Reasonable sentencing should be another important feature of the prison reform effort. Mandatory minimums should be abolished, as they create overly aggressive, overly empowered prosecutors. They give the prosecution too much leverage in the criminal justice system and, in too many ways, eliminate the power of judges to make smarter judicial decisions. Lastly, sentencing disparities that are either inherently or consequently biased by race, class, or gender must be eradicated.
Long before criminal court proceedings, the tentacles of the Prison Industrial Complex reach deep into poor communities of color through government policies like the War on Drugs and a wide range of aggressive tactics by local law enforcement. Real reform requires an end to racial profiling, the “broken windows” strategy, stop and frisk tactics, and greater diversity within the ranks of police themselves. Militarizing local law enforcement with combat weapons and the equipment of war will also have to be curtailed if the PIC is ever to be reformed. Policing cannot look like warfare if it is to achieve its purpose—to protect and serve—in actuality or in perception.
Indeed there are a great many other considerations for reforming the Prison Industrial Complex, some of them not readily apparent given the overwhelming quantity of data on the prison system itself.

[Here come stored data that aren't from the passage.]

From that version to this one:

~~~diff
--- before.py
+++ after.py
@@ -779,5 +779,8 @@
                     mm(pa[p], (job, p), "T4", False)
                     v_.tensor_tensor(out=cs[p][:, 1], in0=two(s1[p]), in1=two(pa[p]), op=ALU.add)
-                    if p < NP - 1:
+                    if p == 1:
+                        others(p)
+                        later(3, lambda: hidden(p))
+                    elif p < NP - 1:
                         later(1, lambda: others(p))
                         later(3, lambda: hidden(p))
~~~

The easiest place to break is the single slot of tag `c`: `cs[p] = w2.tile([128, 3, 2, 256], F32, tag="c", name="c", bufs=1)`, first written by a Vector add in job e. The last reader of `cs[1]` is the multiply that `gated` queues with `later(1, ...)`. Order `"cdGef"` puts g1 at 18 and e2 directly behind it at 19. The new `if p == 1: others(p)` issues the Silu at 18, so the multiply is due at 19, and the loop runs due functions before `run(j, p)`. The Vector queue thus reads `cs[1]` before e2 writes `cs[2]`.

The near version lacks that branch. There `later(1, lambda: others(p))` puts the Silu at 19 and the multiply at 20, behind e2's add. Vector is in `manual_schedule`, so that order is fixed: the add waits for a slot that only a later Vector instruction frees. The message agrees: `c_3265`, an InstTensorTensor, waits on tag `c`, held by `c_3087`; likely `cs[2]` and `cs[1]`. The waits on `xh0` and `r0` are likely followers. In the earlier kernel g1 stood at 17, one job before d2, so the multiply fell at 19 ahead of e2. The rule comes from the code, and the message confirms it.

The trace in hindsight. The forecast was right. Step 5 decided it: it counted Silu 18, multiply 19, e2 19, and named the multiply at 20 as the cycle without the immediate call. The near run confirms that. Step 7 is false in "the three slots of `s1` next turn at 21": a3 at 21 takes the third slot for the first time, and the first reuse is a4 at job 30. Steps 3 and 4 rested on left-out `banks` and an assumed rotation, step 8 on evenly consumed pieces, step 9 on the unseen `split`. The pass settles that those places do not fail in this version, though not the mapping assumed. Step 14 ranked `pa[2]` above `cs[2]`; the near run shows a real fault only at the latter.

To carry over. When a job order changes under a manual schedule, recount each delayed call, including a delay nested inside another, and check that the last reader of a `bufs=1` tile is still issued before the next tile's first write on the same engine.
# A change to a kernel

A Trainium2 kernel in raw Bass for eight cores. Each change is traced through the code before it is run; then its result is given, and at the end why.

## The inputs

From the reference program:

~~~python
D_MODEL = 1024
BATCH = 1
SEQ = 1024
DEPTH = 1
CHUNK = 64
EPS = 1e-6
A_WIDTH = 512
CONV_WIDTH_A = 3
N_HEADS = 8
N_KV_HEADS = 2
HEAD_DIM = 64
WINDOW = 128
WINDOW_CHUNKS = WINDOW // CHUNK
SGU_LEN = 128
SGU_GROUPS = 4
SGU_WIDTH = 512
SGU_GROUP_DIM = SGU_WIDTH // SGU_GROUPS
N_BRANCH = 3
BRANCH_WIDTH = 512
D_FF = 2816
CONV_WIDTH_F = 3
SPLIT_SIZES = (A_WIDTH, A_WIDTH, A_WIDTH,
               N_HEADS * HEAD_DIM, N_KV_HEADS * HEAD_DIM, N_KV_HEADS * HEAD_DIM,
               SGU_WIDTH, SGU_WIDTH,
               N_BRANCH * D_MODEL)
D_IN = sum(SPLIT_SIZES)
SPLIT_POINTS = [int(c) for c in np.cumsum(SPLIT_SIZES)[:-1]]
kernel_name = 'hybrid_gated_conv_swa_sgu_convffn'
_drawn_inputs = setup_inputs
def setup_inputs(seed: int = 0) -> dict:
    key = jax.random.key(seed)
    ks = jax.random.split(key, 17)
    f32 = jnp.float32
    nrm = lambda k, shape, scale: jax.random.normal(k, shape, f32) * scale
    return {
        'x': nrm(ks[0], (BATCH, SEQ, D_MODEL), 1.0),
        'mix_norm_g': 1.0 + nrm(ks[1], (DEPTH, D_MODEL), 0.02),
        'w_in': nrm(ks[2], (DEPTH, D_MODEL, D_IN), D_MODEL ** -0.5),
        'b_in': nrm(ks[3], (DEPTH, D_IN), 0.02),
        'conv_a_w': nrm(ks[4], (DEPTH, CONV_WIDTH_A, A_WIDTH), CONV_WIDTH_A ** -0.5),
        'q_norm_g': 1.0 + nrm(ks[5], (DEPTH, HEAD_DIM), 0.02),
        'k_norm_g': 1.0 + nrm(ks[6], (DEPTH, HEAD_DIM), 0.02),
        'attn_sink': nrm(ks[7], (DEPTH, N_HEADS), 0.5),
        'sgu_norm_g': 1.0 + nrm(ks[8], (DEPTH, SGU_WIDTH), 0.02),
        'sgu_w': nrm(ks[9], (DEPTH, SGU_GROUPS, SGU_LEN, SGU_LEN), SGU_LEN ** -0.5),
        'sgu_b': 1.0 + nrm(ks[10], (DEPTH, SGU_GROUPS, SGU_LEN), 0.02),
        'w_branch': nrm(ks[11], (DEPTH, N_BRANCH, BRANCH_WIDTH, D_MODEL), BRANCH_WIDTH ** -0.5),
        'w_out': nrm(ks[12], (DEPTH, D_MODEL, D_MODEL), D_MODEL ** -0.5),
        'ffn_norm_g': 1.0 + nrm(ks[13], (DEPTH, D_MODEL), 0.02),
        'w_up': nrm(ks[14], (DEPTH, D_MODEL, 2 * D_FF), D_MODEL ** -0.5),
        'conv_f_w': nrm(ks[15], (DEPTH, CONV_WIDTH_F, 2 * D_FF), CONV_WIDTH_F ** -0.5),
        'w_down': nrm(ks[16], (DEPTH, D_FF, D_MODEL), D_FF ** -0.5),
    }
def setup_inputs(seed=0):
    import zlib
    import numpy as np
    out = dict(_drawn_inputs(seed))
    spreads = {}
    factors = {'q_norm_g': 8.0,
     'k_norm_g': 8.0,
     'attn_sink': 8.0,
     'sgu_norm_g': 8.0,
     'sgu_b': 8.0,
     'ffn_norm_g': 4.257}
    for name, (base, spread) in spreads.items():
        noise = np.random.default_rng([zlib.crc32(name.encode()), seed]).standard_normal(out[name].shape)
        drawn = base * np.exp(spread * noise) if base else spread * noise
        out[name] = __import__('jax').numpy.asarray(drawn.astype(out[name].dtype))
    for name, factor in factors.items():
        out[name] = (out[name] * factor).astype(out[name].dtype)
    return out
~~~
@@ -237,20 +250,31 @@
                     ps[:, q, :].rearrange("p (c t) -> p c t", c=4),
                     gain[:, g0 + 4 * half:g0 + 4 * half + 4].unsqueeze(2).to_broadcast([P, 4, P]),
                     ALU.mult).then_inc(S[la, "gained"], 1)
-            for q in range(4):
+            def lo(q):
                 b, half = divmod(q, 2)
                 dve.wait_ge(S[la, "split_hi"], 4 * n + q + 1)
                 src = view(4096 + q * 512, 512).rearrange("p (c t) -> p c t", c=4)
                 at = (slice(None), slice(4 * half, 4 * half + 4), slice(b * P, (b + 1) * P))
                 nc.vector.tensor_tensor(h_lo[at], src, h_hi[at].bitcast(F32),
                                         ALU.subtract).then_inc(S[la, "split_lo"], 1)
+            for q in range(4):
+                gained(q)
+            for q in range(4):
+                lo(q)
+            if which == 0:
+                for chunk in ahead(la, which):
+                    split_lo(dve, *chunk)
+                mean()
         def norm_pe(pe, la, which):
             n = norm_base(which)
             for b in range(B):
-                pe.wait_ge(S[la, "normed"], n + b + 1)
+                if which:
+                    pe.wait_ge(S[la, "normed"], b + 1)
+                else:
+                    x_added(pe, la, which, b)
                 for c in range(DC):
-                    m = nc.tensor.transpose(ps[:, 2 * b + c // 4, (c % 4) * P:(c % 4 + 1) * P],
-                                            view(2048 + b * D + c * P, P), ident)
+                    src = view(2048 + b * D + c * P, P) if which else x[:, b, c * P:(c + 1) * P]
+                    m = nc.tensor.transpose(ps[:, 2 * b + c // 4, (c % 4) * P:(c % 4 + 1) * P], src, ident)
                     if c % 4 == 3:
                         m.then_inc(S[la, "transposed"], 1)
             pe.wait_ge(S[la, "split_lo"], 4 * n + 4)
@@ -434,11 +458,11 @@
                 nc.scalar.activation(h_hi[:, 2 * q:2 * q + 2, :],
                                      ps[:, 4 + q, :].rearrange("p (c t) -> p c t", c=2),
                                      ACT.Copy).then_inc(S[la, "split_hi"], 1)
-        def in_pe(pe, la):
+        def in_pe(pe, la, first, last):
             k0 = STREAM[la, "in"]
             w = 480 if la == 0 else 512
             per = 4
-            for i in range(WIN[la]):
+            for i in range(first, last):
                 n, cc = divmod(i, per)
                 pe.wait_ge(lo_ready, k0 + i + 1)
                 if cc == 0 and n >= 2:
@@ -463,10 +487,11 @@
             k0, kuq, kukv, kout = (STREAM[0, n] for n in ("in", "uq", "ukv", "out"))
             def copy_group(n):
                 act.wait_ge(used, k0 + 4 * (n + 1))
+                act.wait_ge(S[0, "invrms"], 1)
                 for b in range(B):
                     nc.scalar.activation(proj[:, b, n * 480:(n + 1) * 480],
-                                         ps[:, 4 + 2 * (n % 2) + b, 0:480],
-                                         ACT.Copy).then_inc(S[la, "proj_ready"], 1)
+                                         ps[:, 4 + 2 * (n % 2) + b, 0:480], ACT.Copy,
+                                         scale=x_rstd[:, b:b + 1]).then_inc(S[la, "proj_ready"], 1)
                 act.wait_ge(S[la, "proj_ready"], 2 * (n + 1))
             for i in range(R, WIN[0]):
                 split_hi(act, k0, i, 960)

Clearly, however, some of the broader societal remedies include a radical reinvestment in public education; ending homelessness and developing more comprehensive affordable housing policies; and decriminalizing certain controlled substances. Given what we know about the War on Drugs, any real reform of the PIC must include the END of the drug war. The War on Drugs is a war on poor people of color, and it has been an abject failure.
Most scholars, reformers, abolitionists, and activists engaged in the struggle to change America's prison addiction also understand that for, all of the possibilities that policy changes represent, real reform must begin with a change in the nation's perception of criminal justice and incarceration. Unless and until the citizenry is ready to wean itself from the abiding sense that punishment is the central purpose of incarceration, the United States will not be able to alter its status as the world's leading incarcerator.
Finally we have to be prepared to humanize criminals, and not just the nonviolent ones. Given the scope of the Prison Industrial Complex—its size (2.2 million inmates), its complexity, and the vast economic investments and profits in the system—only a radical revision of how we view crime, criminals, and criminality can move the needle in the right direction. As antidrug advocates often maintain, a harm-reduction approach to drug abuse—or in this case, mass incarceration—is more likely to yield constructive results.